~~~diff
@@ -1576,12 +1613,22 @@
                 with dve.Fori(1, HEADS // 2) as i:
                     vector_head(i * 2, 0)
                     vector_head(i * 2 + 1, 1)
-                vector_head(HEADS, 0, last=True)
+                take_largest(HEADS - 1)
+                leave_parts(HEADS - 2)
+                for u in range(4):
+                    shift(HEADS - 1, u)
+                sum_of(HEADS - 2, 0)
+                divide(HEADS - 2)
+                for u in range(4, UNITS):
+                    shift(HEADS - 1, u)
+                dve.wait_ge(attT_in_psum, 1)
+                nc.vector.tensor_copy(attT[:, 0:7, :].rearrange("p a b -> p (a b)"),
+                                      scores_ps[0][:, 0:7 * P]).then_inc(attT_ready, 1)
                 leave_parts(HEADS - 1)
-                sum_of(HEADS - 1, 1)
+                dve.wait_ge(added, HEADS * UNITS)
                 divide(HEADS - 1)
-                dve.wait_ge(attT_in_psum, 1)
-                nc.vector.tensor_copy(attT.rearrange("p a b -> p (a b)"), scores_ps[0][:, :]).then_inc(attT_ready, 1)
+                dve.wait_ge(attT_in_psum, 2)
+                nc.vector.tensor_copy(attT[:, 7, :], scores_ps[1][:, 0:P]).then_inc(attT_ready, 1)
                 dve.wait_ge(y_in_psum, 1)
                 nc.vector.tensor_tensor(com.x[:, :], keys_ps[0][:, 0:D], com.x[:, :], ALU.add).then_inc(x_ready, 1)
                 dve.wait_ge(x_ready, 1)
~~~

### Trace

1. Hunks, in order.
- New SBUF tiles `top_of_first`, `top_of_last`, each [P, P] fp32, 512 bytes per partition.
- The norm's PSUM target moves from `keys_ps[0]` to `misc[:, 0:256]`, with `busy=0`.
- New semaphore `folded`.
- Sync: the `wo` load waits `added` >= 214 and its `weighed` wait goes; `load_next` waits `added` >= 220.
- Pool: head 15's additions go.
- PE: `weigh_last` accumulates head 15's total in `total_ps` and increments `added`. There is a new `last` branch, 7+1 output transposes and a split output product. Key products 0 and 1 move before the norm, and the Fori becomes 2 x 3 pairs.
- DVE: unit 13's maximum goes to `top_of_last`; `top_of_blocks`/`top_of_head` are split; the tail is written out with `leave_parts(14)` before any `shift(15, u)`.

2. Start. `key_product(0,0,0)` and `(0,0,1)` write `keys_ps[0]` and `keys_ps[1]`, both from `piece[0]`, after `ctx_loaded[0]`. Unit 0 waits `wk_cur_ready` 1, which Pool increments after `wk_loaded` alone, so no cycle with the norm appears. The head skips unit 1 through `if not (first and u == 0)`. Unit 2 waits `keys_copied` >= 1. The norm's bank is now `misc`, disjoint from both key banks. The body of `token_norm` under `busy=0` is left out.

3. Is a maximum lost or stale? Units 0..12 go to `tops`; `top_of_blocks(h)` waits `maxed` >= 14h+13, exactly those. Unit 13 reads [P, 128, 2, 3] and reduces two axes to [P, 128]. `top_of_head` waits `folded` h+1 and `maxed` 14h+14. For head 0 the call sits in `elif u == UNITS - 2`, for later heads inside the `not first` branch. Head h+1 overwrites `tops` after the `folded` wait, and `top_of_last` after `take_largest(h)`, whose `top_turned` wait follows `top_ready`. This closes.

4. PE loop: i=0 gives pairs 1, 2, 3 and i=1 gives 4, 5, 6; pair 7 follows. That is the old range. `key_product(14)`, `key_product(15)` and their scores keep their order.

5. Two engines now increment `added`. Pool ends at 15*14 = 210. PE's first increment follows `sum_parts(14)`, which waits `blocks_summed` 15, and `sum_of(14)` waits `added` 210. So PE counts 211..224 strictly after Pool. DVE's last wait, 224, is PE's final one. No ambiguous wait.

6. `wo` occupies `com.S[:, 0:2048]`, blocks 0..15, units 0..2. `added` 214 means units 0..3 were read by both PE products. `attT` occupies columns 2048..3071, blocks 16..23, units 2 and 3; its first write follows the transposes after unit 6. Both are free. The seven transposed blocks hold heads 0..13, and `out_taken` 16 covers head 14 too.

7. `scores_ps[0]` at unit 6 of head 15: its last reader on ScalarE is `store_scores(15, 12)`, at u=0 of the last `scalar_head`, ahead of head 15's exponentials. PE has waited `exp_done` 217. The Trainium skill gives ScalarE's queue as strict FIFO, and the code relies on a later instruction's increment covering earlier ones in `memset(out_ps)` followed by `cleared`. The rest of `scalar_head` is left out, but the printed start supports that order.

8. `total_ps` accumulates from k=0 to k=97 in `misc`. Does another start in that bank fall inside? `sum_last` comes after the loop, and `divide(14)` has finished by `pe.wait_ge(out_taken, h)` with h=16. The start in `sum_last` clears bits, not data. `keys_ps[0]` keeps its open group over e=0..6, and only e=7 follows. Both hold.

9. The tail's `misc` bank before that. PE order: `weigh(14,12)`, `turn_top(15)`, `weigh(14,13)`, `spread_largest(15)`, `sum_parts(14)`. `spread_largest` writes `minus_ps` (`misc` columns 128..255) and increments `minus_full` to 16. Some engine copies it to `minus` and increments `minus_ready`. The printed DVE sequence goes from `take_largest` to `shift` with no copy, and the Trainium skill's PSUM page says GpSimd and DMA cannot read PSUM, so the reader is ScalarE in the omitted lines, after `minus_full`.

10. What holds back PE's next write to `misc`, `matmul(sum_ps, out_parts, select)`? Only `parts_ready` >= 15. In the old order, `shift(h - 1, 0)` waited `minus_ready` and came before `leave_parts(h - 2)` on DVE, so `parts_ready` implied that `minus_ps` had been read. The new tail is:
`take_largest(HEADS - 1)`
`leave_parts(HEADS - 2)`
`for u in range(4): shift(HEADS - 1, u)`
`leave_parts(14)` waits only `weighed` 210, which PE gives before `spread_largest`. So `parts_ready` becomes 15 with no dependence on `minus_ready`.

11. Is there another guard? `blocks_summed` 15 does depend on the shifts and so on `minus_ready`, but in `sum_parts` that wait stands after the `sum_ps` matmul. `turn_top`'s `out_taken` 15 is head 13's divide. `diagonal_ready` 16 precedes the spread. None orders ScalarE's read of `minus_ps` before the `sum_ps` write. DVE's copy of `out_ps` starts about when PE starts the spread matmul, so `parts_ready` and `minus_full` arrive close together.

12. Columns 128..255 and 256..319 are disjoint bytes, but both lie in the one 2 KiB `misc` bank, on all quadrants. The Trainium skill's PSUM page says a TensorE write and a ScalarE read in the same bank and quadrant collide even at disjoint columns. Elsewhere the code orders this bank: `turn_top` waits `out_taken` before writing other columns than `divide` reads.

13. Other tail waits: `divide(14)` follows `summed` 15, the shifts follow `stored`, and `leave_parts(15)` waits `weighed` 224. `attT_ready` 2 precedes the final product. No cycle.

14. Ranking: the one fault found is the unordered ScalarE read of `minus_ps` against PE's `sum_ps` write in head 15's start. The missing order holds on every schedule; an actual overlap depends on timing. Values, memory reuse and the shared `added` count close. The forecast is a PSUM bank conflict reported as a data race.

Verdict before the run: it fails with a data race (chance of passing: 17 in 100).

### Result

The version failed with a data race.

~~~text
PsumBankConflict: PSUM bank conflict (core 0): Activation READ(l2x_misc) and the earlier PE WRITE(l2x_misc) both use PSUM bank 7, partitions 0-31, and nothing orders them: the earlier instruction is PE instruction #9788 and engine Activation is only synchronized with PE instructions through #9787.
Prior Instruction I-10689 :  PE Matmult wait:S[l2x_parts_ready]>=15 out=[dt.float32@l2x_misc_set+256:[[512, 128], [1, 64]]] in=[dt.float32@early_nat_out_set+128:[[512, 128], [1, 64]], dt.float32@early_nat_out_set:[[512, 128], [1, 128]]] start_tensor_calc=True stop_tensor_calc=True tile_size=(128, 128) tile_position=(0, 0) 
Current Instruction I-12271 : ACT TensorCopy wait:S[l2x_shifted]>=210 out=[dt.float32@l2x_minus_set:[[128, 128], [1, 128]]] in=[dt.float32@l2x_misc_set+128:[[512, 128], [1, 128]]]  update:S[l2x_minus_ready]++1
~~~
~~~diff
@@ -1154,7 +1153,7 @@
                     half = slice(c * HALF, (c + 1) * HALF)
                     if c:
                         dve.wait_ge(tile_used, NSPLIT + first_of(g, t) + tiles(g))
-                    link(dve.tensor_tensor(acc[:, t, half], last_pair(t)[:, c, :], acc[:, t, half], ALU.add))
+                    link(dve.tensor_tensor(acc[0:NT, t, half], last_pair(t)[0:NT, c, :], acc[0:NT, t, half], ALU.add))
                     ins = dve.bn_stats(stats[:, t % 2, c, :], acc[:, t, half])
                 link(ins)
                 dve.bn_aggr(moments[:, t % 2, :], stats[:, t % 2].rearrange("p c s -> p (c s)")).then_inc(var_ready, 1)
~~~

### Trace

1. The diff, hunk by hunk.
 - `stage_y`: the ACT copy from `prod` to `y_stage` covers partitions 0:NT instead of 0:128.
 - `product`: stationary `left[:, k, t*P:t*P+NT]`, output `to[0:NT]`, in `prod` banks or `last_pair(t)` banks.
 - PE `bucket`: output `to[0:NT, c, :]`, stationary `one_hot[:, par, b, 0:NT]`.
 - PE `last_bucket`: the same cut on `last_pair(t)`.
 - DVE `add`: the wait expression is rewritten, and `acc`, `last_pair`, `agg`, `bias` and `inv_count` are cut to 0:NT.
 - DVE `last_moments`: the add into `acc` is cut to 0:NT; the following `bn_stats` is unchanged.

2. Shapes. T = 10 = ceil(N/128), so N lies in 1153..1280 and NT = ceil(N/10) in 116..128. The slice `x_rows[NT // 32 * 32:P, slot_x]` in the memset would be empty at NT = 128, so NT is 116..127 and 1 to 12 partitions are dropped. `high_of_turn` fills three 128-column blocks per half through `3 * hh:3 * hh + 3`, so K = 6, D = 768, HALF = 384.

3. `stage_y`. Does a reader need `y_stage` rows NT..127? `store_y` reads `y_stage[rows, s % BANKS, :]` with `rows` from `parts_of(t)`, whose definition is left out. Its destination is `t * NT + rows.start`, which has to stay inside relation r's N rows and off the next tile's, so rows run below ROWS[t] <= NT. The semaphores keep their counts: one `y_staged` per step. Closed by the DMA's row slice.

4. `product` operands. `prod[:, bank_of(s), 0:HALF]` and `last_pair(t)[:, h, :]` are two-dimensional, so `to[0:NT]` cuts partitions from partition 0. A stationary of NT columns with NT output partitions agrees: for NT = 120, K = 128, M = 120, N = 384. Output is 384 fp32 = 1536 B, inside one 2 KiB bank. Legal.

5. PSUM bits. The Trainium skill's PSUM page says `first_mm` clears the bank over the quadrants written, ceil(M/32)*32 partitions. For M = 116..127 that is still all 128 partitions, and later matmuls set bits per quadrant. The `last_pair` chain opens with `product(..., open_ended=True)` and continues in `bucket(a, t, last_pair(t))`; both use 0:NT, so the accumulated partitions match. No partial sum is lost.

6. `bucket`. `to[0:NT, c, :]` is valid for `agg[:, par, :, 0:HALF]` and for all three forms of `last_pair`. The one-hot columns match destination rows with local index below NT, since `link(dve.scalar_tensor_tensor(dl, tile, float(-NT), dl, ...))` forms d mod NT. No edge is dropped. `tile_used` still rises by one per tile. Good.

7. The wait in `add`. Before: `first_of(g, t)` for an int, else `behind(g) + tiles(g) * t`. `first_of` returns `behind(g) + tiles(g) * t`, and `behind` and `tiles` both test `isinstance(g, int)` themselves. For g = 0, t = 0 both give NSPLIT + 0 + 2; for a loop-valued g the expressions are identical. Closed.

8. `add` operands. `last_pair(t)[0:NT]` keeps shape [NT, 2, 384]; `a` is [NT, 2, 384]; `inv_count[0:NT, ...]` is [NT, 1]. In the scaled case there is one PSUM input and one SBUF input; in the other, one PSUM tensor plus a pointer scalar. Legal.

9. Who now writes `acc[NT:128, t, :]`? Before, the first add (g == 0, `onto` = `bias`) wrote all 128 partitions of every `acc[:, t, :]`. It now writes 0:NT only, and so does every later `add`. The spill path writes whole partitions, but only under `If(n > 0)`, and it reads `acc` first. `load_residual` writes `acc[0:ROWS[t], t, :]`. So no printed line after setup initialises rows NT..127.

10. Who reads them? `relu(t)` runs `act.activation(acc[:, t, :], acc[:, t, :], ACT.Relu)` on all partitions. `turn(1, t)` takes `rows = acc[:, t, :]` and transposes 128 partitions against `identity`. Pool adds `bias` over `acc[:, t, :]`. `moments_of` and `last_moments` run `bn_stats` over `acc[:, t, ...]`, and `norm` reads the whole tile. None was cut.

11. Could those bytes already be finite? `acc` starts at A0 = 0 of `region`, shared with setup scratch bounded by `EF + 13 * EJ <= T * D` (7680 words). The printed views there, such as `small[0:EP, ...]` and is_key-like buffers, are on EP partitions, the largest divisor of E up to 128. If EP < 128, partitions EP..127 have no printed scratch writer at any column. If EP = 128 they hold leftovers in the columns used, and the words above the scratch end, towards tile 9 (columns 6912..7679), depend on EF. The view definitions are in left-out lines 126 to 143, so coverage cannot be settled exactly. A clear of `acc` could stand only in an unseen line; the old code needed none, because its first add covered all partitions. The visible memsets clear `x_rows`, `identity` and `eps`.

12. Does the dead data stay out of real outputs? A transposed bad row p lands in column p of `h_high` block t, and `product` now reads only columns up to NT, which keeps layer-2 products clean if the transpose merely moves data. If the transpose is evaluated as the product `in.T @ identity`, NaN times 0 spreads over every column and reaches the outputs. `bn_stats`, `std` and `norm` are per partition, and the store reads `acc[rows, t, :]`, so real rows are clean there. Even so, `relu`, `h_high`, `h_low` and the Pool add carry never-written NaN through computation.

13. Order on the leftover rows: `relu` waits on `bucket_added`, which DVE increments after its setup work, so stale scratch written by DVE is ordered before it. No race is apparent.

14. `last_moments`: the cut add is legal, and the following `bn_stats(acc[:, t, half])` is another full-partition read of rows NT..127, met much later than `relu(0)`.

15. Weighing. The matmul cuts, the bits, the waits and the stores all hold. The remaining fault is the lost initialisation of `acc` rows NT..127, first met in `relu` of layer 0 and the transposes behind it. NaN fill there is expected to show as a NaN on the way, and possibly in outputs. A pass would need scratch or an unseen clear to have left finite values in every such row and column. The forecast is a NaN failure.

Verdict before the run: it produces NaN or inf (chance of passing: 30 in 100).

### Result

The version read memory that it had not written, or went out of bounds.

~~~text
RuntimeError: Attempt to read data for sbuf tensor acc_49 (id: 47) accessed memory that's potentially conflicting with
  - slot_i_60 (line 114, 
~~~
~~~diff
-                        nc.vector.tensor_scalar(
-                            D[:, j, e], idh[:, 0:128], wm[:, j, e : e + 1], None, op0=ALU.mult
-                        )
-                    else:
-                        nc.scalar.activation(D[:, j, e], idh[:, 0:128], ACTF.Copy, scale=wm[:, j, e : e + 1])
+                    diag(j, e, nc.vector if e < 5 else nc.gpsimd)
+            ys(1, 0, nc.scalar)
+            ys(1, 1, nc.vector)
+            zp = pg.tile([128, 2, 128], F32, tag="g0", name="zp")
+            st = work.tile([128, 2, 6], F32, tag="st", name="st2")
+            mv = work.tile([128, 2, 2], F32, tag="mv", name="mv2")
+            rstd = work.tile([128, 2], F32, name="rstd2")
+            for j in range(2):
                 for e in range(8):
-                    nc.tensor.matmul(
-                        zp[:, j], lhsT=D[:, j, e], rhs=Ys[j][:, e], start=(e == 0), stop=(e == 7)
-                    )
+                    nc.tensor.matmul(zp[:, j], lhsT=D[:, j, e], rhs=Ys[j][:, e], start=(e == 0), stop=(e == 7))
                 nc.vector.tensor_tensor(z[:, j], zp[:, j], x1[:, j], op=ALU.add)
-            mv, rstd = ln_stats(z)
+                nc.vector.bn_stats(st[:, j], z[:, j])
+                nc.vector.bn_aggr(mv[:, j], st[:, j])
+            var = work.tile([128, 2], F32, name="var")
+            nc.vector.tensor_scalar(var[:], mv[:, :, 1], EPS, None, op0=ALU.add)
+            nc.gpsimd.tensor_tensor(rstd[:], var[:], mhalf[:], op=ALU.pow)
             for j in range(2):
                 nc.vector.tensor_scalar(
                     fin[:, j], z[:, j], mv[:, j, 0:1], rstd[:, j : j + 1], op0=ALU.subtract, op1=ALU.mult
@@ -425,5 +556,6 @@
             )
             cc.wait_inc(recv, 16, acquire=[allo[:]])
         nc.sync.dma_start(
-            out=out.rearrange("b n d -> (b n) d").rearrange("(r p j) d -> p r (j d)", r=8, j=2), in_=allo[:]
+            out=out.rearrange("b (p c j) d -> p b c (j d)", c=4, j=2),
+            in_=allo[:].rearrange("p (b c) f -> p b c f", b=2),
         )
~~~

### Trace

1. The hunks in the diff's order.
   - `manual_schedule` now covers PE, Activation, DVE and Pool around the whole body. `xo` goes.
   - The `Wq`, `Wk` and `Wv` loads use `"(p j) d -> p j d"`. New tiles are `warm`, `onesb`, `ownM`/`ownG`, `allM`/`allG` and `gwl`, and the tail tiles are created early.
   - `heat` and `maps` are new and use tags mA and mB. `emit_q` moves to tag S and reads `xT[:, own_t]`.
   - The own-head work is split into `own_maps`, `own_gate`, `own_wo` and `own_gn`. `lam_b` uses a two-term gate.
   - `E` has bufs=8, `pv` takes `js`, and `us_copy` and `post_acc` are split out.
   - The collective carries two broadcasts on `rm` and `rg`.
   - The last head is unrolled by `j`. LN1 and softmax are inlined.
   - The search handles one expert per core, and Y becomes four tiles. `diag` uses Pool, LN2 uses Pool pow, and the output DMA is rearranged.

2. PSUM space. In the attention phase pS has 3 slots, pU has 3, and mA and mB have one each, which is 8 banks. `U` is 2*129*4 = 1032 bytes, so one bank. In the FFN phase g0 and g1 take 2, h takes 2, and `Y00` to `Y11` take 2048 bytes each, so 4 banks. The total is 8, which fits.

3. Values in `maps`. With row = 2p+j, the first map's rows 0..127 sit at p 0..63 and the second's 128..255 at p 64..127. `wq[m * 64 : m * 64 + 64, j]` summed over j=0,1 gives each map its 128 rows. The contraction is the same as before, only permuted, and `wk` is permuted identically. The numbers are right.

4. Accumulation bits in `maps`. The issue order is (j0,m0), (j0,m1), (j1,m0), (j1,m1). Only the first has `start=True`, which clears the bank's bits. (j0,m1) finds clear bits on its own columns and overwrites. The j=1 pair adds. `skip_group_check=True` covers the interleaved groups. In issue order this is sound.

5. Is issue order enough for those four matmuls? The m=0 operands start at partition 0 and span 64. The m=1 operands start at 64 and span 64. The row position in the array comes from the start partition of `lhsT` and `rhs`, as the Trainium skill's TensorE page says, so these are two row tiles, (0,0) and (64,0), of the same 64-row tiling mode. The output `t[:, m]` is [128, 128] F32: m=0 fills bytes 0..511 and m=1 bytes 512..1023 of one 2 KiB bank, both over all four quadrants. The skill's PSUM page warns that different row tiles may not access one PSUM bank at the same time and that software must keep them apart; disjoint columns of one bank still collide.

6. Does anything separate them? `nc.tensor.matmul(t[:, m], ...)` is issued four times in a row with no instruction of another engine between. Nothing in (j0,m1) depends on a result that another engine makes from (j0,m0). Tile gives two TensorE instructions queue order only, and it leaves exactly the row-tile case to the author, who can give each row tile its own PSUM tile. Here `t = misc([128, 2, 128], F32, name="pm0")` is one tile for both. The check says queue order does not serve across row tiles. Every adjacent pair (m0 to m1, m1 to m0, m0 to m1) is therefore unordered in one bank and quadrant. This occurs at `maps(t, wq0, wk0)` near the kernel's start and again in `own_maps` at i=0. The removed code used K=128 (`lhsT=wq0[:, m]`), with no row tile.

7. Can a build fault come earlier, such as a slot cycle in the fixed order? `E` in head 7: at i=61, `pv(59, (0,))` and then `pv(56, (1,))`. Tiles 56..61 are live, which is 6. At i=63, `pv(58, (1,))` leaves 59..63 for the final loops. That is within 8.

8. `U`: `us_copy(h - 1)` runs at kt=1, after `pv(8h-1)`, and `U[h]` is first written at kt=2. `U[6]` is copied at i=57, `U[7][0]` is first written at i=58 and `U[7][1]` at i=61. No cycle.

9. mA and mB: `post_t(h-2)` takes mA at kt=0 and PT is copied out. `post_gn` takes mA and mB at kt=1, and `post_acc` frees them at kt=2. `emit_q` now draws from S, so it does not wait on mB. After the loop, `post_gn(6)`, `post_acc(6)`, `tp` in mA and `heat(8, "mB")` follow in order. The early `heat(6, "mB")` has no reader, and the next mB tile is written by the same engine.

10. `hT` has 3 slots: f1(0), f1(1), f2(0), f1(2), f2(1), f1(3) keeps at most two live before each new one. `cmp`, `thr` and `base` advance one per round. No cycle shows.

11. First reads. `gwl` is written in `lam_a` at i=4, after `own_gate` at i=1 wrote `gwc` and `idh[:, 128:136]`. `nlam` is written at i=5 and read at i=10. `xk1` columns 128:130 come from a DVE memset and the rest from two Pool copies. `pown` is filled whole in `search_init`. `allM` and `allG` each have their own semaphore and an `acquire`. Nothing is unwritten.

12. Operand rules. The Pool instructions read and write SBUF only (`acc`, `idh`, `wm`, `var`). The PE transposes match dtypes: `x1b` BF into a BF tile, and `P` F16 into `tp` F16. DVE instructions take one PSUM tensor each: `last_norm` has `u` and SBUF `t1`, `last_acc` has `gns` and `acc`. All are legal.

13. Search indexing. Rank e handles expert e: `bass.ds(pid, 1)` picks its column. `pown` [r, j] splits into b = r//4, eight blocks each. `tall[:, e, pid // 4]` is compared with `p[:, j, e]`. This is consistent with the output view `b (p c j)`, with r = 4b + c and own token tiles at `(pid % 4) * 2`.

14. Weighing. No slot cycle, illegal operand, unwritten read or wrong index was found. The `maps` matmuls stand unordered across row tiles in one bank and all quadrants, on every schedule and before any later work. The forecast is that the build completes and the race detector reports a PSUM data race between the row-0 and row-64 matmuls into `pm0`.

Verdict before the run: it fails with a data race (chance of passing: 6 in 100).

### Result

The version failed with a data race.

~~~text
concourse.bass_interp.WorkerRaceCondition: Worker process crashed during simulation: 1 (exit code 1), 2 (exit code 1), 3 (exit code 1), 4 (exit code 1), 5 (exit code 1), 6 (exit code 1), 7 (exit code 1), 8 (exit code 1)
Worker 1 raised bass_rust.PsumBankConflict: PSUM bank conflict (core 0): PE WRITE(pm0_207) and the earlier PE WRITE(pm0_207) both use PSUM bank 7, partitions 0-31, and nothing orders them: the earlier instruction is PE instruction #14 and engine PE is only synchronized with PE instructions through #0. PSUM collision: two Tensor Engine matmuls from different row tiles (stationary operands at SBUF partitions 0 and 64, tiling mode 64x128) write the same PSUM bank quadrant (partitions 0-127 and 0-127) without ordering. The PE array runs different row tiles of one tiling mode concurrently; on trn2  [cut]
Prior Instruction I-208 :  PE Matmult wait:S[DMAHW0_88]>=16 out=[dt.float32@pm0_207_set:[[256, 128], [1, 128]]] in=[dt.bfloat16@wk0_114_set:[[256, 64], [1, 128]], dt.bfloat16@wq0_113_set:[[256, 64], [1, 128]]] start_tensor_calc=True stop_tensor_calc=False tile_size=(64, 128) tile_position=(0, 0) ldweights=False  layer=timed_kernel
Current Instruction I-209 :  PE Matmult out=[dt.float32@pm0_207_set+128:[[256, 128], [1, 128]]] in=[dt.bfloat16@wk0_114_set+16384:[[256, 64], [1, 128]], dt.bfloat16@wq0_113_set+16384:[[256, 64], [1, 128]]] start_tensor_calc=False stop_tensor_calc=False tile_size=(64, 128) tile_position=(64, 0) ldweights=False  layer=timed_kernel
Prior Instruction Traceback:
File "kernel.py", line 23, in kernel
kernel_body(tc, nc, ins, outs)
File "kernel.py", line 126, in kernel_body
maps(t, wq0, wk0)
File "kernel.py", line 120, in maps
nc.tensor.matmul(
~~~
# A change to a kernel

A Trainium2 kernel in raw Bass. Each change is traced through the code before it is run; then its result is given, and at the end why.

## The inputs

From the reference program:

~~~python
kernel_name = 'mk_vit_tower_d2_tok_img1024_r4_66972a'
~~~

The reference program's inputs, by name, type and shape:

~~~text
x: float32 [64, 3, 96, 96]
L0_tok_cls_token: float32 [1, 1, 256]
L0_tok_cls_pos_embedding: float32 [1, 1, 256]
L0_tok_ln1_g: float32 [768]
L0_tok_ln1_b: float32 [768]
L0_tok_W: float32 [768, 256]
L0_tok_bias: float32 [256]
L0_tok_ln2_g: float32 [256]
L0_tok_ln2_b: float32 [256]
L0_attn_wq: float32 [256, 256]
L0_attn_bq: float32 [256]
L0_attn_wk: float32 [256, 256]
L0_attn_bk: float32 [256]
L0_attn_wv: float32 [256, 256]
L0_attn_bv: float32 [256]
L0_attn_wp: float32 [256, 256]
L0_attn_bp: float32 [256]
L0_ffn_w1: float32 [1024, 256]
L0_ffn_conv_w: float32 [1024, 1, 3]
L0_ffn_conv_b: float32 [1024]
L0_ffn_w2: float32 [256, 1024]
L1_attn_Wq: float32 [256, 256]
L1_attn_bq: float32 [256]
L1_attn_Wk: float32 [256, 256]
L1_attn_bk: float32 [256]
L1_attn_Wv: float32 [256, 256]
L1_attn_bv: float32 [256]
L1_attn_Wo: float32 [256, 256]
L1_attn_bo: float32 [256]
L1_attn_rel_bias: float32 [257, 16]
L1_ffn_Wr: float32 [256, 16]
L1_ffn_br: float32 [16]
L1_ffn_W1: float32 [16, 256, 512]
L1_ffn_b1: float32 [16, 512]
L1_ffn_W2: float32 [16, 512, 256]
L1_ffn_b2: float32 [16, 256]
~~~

__WHAT IS BEING ASKED__
In the records, which lines use the word "accumulates"? Report them.

__RESPONSE BOX__
- PE: `weigh_last` accumulates head 15's total in `total_ps` and increments `added`. There is a new `last` branch, 7+1 output transposes and a split output product. Key products 0 and 1 move before the norm, and the Fori becomes 2 x 3 pairs.
8. `total_ps` accumulates from k=0 to k=97 in `misc`. Does another start in that bank fall inside? `sum_last` comes after the loop, and `divide(14)` has finished by `pe.wait_ge(out_taken, h)` with h=16. The start in `sum_last` clears bits, not data. `keys_ps[0]` keeps its open group over e=0..6, and only e=7 follows. Both hold.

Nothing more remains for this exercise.